Die Nordex Group hat im zweiten Quartal 2026 im Segment Projekte (ohne Servicegeschäft) 3.054 MW an neuen Aufträgen verbucht — 32,2 Prozent mehr als ein Jahr zuvor (Q2 2025: 2.310 MW). Der Auftragseingang für das erste Halbjahr 2026 erreichte 4.923 MW, ein Plus von 9,6 Prozent gegenüber dem Vorjahr.
Zwischen April und Juni bestellten Kunden 496 Windkraftanlagen für Projekte in zehn Ländern, wobei Deutschland, die USA und die Türkei die stärksten Einzelmärkte waren. Der Anlagenhersteller meldete im Quartal rund 800 MW an Aufträgen in den Vereinigten Staaten.
Das Preisniveau blieb stabil.

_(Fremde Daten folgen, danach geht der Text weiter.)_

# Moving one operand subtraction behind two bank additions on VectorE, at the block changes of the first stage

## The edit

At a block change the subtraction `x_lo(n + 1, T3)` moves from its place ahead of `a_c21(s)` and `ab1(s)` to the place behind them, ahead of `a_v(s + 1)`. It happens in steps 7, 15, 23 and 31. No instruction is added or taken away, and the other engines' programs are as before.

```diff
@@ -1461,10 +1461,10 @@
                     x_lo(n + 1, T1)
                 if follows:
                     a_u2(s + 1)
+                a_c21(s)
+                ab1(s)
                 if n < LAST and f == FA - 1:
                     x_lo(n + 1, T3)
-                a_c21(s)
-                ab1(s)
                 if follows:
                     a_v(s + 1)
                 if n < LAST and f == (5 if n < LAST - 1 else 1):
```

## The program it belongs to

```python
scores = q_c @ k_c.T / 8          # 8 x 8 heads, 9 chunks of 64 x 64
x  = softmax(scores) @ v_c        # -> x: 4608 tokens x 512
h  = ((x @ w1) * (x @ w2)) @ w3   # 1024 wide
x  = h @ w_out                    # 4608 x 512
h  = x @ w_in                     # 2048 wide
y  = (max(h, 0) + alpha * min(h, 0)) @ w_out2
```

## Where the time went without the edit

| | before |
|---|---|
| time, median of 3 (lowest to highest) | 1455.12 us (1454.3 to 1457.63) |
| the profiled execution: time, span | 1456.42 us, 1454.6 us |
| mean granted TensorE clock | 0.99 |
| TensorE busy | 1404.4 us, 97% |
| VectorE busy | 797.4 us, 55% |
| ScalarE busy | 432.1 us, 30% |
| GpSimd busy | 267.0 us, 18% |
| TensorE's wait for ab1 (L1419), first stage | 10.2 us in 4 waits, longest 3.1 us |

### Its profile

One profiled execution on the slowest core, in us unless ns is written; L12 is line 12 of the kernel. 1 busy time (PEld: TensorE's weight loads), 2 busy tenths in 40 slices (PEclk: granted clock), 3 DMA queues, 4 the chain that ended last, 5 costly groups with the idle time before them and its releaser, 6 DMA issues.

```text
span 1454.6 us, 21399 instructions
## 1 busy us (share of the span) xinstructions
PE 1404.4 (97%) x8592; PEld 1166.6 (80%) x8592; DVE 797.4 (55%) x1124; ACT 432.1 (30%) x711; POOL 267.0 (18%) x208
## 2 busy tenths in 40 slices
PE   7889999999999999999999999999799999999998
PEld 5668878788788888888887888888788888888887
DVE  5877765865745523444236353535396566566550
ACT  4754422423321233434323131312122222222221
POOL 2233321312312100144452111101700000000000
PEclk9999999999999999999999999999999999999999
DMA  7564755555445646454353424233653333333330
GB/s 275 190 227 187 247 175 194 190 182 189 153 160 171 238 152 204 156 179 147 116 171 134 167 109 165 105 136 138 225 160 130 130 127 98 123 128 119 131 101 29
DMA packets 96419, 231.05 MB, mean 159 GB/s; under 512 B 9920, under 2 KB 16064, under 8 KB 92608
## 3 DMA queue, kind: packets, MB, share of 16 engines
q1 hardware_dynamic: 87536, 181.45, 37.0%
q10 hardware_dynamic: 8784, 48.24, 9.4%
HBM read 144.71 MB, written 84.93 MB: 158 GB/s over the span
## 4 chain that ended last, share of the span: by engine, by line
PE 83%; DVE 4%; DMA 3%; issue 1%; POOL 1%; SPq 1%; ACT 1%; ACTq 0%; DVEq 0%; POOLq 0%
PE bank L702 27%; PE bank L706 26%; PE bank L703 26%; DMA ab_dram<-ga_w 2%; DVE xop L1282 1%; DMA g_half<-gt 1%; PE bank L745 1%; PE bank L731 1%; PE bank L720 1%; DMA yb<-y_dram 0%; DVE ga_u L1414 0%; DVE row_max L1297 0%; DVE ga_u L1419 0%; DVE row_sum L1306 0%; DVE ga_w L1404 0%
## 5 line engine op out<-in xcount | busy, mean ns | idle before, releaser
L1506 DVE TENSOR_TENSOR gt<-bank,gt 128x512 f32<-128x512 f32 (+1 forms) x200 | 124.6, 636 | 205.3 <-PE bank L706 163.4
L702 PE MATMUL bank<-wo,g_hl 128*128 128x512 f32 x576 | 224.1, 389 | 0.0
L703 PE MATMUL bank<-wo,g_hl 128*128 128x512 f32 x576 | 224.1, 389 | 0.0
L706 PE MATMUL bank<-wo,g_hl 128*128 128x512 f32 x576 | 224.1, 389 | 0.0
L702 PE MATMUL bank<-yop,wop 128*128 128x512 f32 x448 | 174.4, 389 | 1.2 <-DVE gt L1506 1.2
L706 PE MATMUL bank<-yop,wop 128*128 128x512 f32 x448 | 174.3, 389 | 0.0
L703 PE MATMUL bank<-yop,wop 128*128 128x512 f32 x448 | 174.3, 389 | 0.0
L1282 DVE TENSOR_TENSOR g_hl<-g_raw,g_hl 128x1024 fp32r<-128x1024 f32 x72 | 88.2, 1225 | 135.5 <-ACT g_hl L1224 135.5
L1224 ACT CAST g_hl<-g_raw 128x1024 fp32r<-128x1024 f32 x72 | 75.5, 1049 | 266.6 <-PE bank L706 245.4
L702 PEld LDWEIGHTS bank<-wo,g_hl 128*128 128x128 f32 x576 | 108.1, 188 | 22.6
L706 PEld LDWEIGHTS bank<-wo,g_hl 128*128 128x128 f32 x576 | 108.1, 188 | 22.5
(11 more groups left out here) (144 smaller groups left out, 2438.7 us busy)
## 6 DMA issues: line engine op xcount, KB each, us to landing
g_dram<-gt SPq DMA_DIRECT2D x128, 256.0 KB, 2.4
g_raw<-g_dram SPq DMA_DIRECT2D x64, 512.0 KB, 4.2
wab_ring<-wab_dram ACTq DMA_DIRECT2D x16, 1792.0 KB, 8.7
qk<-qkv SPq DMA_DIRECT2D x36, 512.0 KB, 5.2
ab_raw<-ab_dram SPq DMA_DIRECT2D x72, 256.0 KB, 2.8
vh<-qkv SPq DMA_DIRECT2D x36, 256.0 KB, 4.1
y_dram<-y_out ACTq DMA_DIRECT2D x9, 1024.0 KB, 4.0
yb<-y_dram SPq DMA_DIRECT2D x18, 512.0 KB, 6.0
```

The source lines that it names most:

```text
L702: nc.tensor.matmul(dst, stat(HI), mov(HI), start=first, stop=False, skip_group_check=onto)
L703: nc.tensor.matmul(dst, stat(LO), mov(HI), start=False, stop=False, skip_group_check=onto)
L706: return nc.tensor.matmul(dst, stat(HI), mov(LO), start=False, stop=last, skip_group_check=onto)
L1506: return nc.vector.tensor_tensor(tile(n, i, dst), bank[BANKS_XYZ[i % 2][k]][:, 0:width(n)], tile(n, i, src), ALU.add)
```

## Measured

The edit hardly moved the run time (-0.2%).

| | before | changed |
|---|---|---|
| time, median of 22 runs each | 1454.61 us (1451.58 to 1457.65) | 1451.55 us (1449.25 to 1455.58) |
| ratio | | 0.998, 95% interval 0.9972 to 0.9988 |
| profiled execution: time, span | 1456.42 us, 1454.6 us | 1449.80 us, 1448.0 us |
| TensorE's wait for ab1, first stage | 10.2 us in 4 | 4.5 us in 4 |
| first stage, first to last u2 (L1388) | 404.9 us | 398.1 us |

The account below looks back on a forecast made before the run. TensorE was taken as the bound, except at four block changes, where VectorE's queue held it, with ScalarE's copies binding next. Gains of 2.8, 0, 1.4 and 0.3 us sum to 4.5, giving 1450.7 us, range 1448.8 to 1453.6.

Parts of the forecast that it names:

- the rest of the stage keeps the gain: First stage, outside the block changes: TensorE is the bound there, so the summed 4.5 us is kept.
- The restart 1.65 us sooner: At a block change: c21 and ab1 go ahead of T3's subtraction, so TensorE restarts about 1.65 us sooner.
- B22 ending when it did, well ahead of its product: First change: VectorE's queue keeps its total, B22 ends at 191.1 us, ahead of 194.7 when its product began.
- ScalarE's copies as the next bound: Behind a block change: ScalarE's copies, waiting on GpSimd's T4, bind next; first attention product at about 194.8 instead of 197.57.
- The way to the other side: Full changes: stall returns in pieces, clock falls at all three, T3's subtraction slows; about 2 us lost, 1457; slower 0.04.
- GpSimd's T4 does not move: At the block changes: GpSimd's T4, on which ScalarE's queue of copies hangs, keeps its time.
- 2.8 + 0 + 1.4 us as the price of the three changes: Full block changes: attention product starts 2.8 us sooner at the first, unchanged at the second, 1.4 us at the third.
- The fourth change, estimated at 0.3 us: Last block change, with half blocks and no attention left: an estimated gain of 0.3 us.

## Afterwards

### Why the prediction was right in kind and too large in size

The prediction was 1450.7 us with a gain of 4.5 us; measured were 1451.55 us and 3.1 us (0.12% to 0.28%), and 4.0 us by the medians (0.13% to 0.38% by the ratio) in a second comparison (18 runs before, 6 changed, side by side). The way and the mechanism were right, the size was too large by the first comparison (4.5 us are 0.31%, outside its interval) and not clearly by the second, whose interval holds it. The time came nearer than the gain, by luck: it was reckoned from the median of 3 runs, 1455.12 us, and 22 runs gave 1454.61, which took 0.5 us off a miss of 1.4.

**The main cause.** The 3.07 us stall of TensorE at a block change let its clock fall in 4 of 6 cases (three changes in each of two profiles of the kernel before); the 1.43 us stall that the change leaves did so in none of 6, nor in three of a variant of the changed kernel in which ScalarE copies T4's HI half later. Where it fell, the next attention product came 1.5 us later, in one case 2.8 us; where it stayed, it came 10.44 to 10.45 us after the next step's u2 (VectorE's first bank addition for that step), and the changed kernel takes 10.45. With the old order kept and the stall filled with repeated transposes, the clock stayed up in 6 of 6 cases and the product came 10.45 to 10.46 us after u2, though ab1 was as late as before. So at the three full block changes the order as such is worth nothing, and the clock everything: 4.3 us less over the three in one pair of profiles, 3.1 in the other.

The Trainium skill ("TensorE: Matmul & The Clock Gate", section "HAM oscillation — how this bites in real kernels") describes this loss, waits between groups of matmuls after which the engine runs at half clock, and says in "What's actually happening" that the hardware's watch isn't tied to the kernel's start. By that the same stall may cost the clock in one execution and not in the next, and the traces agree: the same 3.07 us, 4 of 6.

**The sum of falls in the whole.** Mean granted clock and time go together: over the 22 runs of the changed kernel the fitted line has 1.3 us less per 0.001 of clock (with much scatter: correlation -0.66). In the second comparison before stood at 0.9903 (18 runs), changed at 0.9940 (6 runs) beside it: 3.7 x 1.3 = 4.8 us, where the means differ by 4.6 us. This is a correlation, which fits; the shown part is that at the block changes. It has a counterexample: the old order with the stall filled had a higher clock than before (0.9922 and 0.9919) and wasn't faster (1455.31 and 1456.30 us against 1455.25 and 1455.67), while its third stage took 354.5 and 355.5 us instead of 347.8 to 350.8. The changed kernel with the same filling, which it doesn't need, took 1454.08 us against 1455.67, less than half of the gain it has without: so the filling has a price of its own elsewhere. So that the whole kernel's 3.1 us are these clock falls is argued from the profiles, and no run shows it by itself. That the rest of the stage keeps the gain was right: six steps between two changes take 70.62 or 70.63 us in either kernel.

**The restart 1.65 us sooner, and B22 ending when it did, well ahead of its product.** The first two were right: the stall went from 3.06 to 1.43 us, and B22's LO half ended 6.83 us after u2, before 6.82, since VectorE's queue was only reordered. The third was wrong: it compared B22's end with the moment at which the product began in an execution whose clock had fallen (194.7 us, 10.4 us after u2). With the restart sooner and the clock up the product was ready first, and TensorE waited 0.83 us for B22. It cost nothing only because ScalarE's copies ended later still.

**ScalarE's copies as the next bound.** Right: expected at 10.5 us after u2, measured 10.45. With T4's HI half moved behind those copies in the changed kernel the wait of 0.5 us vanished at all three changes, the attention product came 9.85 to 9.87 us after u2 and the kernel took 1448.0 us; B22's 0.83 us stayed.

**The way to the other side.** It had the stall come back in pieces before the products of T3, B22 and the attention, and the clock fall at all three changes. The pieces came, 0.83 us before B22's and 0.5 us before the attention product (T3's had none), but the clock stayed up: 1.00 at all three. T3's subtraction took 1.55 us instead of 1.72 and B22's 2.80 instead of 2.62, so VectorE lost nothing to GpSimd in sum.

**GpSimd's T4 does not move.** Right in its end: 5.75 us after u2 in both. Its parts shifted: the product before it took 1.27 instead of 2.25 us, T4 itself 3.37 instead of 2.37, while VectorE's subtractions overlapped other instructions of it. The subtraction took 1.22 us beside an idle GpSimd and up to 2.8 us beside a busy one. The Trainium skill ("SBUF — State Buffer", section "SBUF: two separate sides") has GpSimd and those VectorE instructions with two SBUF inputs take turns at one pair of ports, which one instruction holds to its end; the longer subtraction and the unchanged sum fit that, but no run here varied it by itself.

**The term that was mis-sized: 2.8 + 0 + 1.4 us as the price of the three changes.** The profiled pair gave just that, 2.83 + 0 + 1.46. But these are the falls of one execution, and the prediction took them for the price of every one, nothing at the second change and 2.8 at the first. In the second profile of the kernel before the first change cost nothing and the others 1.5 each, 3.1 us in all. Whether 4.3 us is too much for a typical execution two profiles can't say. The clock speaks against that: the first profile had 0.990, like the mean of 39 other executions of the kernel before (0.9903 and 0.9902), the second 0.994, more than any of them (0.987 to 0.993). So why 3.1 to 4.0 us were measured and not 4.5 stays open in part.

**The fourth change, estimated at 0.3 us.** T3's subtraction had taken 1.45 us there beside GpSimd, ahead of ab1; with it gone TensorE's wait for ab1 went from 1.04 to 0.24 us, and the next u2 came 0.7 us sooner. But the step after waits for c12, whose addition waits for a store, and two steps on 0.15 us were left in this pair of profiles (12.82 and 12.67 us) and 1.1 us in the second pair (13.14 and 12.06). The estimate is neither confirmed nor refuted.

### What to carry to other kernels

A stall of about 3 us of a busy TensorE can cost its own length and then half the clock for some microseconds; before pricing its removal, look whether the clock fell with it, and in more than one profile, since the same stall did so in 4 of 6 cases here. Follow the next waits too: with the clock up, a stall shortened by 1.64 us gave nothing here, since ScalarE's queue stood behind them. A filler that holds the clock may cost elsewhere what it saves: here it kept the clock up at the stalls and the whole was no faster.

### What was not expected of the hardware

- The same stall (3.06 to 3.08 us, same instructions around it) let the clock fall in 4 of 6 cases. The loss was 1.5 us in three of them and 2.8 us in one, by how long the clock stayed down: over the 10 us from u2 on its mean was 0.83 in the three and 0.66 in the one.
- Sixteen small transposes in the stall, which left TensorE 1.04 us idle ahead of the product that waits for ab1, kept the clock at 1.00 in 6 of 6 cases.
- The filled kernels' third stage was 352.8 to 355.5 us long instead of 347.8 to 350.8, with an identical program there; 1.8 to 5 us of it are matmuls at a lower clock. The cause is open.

Der durchschnittliche Verkaufspreis lag im zweiten Quartal bei 0,97 Mio. EUR pro Megawatt, unverändert gegenüber dem Vorjahr, und im ersten Halbjahr bei 0,95 Mio. EUR pro Megawatt nach 0,92 Mio. EUR. Nordex führte den Anstieg im Halbjahr vor allem auf den Projektumfang und regionale Mix-Effekte zurück.
„Mit rund 800 Megawatt Auftragseingang in den USA haben wir in diesem Quartal einen wichtigen Meilenstein erreicht”, sagte José Luis Blanco, Vorstandsvorsitzender der Nordex Group. „Dieses Ergebnis spiegelt das Vertrauen wider, das unsere Kunden in uns setzen, sowie die Stärke unserer Organisation im amerikanischen Markt. Wir bleiben konsequent auf eine zuverlässige Projektumsetzung fokussiert.”
Mit Sitz in Hamburg hat Nordex seit 1985 mehr als 64 GW Windleistung in über 40 Märkten installiert und erzielte 2025 einen Konzernumsatz von rund 7,6 Mrd. EUR. Das Unternehmen beschäftigt mehr als 11.100 Menschen und betreibt Werke in Deutschland, Spanien, Brasilien, Indien, den USA und der Türkei. Das Portfolio konzentriert sich auf Onshore-Turbinen der Klassen 4 bis über 7 MW — ein Segment, das für den Onshore-Windausbau im Ostseeraum relevant ist.